Raghu adds context. "A lot of people asked us how you can sell premium products only online. But audiences have evolved. We've got 8 million-plus searches as a brand over the last one year. People now know us. If you make a great product and there are enough reviews out there, people will come. That's exactly how it panned out."

Project Neo And The 20-Minute Problem

This is where the Lumio vision starts sounding much bigger than televisions. The company's TLDR app already sees 50 percent of monthly active users returning weekly — an unusually strong engagement metric for an app that is not even the default home screen. But the real bet is Project Neo, an AI-powered bridge between your smartphone and your TV.

Rs 100 Crore, 13 Months, 40 People — The Lumio Story

"The biggest frustration on a TV is input," Kailash says. "Typing on a remote is painfully hard.

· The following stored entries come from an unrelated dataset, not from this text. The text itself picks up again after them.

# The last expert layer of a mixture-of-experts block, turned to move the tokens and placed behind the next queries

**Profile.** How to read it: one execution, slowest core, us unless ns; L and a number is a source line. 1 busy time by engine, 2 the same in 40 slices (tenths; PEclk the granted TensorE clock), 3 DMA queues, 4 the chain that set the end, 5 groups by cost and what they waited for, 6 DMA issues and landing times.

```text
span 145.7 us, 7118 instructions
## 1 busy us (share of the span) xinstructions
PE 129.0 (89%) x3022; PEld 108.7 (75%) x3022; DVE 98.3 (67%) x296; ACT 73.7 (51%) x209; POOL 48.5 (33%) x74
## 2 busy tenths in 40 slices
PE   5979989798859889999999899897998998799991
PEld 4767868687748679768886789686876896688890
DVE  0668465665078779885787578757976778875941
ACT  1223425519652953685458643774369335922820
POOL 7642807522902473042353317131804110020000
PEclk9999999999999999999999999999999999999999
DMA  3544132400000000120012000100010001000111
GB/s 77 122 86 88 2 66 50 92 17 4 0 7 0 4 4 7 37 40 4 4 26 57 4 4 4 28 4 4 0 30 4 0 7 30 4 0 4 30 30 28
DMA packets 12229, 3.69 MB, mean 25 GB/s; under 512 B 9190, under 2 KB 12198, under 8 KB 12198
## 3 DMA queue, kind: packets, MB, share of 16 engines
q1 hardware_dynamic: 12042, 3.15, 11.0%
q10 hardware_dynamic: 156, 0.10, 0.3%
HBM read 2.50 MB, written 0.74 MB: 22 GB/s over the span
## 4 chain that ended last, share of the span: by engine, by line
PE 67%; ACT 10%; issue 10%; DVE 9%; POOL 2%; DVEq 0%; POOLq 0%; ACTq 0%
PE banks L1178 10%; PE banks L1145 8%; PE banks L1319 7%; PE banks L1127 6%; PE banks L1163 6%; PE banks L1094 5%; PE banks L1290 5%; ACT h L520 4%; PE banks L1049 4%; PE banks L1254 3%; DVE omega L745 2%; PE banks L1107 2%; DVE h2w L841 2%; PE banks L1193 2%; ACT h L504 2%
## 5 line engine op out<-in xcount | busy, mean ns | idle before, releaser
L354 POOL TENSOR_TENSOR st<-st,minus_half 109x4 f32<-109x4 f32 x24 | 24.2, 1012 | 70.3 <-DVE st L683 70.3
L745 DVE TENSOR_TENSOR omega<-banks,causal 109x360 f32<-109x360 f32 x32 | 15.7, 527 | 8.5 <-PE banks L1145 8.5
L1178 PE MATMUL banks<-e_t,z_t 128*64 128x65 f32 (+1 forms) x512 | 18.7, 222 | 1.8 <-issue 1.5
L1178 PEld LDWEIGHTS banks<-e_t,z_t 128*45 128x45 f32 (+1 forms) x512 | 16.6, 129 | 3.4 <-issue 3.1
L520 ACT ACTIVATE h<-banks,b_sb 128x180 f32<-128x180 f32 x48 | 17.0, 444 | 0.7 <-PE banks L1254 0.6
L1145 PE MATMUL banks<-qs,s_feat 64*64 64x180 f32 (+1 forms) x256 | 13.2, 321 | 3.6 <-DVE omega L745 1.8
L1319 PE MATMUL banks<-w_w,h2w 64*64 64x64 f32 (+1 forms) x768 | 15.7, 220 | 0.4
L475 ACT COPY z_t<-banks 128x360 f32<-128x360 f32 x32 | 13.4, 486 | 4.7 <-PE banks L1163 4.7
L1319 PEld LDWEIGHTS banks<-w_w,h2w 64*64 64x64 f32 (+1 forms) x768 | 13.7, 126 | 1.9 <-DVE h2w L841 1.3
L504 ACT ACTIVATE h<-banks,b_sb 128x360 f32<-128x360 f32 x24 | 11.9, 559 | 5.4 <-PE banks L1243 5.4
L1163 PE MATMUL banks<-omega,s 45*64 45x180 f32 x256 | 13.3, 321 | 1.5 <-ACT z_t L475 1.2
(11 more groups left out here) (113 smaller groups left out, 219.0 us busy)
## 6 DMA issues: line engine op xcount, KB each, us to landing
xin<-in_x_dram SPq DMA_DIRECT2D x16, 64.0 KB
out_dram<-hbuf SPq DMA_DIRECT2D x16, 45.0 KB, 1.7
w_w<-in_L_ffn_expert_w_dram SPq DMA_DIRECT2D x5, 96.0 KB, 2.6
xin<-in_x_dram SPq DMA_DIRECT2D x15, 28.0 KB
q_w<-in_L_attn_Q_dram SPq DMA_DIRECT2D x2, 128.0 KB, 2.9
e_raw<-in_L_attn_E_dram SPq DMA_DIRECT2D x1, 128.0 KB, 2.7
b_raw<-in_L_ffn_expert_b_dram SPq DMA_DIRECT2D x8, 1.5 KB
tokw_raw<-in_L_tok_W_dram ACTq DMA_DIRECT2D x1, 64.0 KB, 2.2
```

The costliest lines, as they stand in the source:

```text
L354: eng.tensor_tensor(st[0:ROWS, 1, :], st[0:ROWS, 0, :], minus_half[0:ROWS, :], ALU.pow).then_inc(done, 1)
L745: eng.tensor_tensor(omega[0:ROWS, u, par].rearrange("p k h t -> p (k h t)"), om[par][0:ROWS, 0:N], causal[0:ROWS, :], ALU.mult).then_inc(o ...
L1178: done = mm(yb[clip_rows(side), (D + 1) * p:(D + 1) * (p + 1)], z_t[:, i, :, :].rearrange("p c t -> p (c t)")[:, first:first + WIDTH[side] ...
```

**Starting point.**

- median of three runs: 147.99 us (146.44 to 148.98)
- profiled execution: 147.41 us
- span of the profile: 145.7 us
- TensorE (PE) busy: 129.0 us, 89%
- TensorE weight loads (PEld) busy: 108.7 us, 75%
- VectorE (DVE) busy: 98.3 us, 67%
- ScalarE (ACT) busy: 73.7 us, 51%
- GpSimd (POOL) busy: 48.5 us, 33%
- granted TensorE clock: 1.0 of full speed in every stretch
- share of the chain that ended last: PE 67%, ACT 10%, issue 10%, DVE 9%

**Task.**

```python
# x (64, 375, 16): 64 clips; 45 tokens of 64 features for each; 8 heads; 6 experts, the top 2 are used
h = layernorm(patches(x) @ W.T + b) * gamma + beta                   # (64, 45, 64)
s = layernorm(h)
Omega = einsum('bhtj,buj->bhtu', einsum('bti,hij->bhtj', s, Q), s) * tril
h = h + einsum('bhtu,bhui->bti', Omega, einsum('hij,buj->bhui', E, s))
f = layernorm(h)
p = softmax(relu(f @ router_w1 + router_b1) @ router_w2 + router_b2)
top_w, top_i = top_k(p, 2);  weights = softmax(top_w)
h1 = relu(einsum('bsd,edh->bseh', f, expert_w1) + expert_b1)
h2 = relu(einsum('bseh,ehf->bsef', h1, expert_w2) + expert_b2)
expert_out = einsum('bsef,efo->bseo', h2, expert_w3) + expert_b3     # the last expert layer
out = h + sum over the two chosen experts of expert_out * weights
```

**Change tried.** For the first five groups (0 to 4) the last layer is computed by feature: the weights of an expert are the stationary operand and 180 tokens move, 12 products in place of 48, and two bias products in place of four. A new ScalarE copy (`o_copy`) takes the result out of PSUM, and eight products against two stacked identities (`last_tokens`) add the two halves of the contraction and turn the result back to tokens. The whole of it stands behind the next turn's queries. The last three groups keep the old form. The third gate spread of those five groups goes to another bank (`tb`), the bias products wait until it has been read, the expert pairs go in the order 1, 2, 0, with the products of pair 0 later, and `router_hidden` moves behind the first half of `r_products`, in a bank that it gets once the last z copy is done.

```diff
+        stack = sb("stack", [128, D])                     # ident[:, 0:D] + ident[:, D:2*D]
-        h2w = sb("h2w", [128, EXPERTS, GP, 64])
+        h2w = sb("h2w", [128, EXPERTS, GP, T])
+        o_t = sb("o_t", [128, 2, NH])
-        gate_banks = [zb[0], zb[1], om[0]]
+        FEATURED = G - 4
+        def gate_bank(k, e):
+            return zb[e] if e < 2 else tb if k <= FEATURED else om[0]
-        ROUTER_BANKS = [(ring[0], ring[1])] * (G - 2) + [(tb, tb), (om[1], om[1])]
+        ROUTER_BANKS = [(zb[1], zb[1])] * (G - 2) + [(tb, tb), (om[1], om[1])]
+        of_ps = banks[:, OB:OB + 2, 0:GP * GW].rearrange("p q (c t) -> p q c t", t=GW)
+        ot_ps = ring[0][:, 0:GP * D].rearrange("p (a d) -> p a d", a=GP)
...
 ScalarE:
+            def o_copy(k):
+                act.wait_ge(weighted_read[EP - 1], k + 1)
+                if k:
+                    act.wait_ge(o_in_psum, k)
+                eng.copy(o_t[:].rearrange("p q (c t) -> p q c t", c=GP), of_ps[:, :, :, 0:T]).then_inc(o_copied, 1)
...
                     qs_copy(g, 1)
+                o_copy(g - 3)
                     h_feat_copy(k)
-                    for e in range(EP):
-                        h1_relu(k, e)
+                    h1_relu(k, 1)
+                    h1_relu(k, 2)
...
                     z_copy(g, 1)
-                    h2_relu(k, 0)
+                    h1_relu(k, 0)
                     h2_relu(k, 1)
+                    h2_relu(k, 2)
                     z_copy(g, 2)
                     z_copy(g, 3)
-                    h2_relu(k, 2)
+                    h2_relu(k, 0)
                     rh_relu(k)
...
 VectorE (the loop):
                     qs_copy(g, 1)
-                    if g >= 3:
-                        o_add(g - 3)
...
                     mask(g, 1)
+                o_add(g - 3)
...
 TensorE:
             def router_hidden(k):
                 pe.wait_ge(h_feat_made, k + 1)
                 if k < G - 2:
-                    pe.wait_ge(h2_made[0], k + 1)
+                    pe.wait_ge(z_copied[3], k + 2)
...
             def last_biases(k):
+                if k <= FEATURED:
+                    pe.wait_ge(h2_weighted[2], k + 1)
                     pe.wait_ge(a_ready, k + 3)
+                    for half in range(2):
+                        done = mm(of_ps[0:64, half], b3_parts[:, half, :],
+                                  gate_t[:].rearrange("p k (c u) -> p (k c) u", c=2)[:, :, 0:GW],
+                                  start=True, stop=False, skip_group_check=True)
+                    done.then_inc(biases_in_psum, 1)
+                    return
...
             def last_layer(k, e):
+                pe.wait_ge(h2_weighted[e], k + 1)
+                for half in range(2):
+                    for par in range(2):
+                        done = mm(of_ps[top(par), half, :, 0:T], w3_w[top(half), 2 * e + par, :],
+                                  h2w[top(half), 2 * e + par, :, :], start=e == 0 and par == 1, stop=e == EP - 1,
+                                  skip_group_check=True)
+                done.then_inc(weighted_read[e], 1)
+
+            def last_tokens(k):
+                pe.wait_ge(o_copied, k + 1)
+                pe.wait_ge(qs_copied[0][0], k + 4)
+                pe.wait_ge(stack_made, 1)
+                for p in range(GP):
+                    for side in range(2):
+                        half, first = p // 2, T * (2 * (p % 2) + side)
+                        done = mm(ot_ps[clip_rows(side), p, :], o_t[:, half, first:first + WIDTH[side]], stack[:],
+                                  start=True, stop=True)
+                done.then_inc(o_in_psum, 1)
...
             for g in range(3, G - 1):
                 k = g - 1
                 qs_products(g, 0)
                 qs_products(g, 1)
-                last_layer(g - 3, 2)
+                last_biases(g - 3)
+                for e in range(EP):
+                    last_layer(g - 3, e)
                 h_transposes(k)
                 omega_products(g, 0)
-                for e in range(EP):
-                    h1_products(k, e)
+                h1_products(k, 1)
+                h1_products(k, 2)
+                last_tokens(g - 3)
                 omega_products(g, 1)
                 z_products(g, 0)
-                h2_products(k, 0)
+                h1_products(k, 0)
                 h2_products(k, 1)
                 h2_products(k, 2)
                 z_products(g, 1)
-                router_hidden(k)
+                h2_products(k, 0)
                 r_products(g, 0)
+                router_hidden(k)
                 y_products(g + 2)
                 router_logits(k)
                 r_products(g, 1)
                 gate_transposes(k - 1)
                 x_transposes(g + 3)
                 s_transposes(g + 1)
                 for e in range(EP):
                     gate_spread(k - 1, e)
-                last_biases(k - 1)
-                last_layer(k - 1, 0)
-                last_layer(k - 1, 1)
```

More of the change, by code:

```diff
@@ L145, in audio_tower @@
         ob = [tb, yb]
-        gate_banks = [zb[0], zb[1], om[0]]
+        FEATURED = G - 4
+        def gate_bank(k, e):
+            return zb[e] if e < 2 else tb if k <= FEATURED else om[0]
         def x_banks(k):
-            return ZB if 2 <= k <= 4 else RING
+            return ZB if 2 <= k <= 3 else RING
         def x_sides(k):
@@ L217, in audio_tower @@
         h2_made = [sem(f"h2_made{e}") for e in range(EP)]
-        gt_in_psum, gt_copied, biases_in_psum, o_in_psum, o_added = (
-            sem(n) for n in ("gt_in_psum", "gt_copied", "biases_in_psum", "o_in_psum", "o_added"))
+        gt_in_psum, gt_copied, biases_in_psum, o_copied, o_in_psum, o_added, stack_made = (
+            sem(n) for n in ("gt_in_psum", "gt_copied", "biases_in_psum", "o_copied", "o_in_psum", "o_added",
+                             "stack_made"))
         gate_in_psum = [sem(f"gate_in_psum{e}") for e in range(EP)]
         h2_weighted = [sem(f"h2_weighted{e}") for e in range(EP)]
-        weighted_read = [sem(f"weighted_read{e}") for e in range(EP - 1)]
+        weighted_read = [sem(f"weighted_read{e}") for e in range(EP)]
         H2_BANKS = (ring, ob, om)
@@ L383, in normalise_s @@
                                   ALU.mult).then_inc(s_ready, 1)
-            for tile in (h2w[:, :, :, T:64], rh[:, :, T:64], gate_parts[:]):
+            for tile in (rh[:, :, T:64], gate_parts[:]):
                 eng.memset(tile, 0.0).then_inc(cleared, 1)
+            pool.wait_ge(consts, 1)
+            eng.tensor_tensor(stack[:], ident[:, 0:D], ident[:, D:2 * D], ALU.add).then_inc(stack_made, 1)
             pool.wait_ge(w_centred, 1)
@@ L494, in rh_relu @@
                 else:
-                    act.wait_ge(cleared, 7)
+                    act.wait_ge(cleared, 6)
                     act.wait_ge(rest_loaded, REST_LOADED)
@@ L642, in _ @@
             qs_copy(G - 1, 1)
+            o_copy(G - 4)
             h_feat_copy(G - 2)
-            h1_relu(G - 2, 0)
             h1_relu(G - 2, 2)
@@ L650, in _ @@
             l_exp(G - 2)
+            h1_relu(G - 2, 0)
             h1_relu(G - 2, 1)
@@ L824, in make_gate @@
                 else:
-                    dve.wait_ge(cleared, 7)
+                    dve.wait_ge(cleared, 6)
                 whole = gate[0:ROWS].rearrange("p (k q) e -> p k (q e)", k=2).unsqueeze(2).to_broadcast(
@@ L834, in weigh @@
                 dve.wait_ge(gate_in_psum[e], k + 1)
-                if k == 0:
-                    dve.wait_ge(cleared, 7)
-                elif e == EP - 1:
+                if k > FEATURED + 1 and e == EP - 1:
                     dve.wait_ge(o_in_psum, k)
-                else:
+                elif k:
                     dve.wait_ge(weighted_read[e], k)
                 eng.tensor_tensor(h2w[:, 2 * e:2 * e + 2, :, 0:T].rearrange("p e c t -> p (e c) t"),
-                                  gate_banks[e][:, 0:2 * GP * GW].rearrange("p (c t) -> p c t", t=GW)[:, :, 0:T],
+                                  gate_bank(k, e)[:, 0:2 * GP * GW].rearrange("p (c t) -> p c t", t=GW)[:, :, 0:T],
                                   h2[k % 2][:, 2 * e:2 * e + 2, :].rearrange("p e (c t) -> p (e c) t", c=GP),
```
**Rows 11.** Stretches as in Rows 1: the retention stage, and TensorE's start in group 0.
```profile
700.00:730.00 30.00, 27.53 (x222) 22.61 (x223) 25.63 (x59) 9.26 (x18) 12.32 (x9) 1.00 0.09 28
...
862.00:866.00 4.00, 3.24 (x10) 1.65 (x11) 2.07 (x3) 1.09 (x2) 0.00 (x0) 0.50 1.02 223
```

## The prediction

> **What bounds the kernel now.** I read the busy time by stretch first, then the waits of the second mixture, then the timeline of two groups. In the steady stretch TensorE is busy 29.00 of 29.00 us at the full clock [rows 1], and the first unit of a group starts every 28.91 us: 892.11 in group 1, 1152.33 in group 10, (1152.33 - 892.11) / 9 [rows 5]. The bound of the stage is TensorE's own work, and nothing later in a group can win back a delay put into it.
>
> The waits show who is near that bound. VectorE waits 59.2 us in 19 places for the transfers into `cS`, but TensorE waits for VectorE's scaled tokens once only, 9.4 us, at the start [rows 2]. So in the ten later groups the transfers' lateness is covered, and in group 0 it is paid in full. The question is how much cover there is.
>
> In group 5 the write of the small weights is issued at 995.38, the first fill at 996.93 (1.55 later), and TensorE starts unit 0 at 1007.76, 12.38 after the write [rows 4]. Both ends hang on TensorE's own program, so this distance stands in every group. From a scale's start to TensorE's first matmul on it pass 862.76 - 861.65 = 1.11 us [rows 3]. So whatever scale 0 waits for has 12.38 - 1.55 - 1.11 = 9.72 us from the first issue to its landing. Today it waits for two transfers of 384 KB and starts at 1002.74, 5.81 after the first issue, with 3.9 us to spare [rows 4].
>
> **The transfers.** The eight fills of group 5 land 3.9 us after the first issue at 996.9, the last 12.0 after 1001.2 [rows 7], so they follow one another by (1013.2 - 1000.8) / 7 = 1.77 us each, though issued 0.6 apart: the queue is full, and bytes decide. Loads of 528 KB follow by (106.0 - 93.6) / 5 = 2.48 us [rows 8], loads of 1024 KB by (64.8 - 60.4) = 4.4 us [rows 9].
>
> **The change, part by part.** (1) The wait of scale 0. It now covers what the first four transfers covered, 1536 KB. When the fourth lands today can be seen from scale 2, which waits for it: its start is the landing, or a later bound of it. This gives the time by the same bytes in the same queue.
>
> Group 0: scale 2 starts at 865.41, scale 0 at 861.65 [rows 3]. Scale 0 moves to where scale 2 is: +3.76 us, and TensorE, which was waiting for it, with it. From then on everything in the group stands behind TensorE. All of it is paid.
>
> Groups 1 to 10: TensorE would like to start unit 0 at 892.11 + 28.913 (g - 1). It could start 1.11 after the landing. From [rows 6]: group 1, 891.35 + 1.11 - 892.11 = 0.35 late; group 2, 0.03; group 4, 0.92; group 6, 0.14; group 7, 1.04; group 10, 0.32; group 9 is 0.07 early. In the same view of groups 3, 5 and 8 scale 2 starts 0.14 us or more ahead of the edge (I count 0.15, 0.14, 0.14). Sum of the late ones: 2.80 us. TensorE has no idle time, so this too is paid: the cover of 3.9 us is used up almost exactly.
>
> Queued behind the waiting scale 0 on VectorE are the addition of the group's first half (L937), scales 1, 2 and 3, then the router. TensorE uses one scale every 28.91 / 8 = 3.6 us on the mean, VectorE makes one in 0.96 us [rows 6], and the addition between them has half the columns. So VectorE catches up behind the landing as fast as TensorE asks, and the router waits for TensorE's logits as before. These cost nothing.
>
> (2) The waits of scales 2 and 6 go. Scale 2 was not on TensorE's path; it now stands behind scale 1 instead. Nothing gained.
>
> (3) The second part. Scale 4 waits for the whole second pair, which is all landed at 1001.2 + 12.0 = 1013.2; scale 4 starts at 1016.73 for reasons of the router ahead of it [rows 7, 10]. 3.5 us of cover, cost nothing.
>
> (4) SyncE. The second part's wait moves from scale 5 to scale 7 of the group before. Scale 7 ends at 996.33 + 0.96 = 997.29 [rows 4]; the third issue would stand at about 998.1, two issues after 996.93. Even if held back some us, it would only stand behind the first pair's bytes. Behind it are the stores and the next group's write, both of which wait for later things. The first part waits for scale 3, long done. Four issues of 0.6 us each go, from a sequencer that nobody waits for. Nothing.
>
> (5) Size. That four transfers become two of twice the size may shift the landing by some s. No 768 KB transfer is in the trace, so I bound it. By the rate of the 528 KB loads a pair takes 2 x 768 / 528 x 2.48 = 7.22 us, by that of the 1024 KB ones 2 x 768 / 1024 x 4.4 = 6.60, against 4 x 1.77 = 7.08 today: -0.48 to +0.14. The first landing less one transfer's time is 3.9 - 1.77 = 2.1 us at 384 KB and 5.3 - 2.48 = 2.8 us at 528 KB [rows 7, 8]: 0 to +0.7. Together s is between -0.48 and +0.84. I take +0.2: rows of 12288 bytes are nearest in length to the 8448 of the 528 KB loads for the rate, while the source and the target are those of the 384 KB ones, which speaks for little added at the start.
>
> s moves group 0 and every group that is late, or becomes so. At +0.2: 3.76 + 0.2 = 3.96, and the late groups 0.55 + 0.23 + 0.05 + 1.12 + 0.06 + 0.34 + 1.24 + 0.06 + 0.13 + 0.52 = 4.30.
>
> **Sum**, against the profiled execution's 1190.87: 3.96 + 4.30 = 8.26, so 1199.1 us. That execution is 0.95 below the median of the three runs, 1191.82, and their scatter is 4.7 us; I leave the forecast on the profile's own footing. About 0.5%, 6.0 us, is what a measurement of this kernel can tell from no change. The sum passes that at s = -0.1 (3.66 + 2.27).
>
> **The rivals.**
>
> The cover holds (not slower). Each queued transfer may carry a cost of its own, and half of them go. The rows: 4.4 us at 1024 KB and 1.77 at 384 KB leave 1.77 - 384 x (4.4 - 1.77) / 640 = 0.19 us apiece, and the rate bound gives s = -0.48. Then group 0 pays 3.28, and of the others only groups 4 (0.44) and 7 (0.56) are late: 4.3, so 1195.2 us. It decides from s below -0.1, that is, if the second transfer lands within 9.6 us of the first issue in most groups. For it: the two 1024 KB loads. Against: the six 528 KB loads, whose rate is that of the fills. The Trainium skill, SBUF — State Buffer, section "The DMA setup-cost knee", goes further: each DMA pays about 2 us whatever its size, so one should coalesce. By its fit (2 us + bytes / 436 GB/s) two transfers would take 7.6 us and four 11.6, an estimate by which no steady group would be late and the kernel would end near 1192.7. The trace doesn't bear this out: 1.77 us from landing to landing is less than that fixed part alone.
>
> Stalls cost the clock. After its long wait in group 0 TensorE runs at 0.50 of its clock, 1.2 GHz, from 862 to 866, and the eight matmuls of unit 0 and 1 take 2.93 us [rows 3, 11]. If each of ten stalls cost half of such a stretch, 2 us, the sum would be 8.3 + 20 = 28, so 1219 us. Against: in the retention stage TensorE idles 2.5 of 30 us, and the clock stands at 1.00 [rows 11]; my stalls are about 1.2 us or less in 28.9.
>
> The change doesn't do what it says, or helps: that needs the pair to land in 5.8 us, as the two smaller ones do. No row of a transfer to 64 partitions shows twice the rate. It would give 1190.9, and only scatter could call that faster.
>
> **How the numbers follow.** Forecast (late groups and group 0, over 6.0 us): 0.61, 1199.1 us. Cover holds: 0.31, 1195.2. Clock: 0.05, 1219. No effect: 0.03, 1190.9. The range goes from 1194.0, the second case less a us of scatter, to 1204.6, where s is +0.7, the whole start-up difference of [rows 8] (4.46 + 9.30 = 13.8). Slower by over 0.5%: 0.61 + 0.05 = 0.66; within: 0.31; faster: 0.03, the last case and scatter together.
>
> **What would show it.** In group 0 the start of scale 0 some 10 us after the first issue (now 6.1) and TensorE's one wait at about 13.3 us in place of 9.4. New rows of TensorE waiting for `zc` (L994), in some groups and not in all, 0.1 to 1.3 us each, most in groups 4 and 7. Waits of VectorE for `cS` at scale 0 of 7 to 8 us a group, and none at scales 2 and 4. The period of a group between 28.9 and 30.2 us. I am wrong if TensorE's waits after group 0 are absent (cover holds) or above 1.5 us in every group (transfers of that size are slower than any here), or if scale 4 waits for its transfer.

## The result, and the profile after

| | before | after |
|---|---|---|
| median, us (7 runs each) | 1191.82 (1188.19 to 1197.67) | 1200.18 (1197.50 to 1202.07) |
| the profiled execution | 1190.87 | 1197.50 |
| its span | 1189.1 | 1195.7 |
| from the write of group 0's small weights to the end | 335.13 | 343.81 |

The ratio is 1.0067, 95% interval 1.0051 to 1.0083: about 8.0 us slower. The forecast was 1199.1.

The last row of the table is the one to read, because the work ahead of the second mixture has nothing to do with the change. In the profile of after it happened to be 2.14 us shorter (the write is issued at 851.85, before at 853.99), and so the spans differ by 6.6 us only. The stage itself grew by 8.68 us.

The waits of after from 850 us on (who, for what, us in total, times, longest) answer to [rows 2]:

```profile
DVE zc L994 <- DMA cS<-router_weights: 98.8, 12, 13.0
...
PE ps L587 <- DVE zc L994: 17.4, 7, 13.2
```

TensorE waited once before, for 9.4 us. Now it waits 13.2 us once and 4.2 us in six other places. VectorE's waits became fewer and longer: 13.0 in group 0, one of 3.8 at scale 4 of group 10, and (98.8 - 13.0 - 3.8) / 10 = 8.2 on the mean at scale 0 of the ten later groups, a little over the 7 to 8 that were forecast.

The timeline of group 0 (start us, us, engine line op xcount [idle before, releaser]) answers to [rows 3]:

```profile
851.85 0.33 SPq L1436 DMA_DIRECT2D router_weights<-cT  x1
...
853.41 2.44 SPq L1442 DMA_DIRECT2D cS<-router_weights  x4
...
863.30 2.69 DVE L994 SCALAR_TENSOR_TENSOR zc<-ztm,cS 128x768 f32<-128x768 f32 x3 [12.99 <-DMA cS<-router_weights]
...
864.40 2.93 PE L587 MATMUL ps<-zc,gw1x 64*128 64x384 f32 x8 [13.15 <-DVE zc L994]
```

Voice doesn't work." So they built a system where you can send a WhatsApp message or an Instagram link to Lumio's handle, and the content shows up in your TV's Neo collection the next time you switch it on. "A co-worker says, hey, I found this new show. You make a mental note and then you forget. Now you can text it to our WhatsApp handle and it is there when you switch on the TV."

The problem it solves is instantly relatable. "People spend 20 to 40 minutes every evening deciding what to watch. You are seeing a wall of icons. It doesn't consider your mood, your context, whether you are watching alone or with family. With Neo, we are trying to bridge the gap between discovery through the day and consumption on the TV."

What Keeps Them Up At Night

When I ask what keeps them awake, Raghu's answer is not competition or brand awareness. It is component prices. "We are living in unprecedented times in terms of how component prices have gone up. Figuring out what kind of portfolio we need to build keeping in mind current realities — that takes up a lot of our time. Just getting ourselves ready for 2027."

It is a grounded, unsexy answer. And maybe that is what makes Lumio interesting. In a market full of brands chasing hype cycles and launch-day headlines, here is a 40-person startup that crossed Rs 100 crore by obsessing over RAM speed and Amazon reviews. No billboards, no brand ambassadors. Just a product thesis that turned out to be right, and two founders from completely different worlds — one from electronics, one from FMCG — who seem to know exactly what they do not know yet.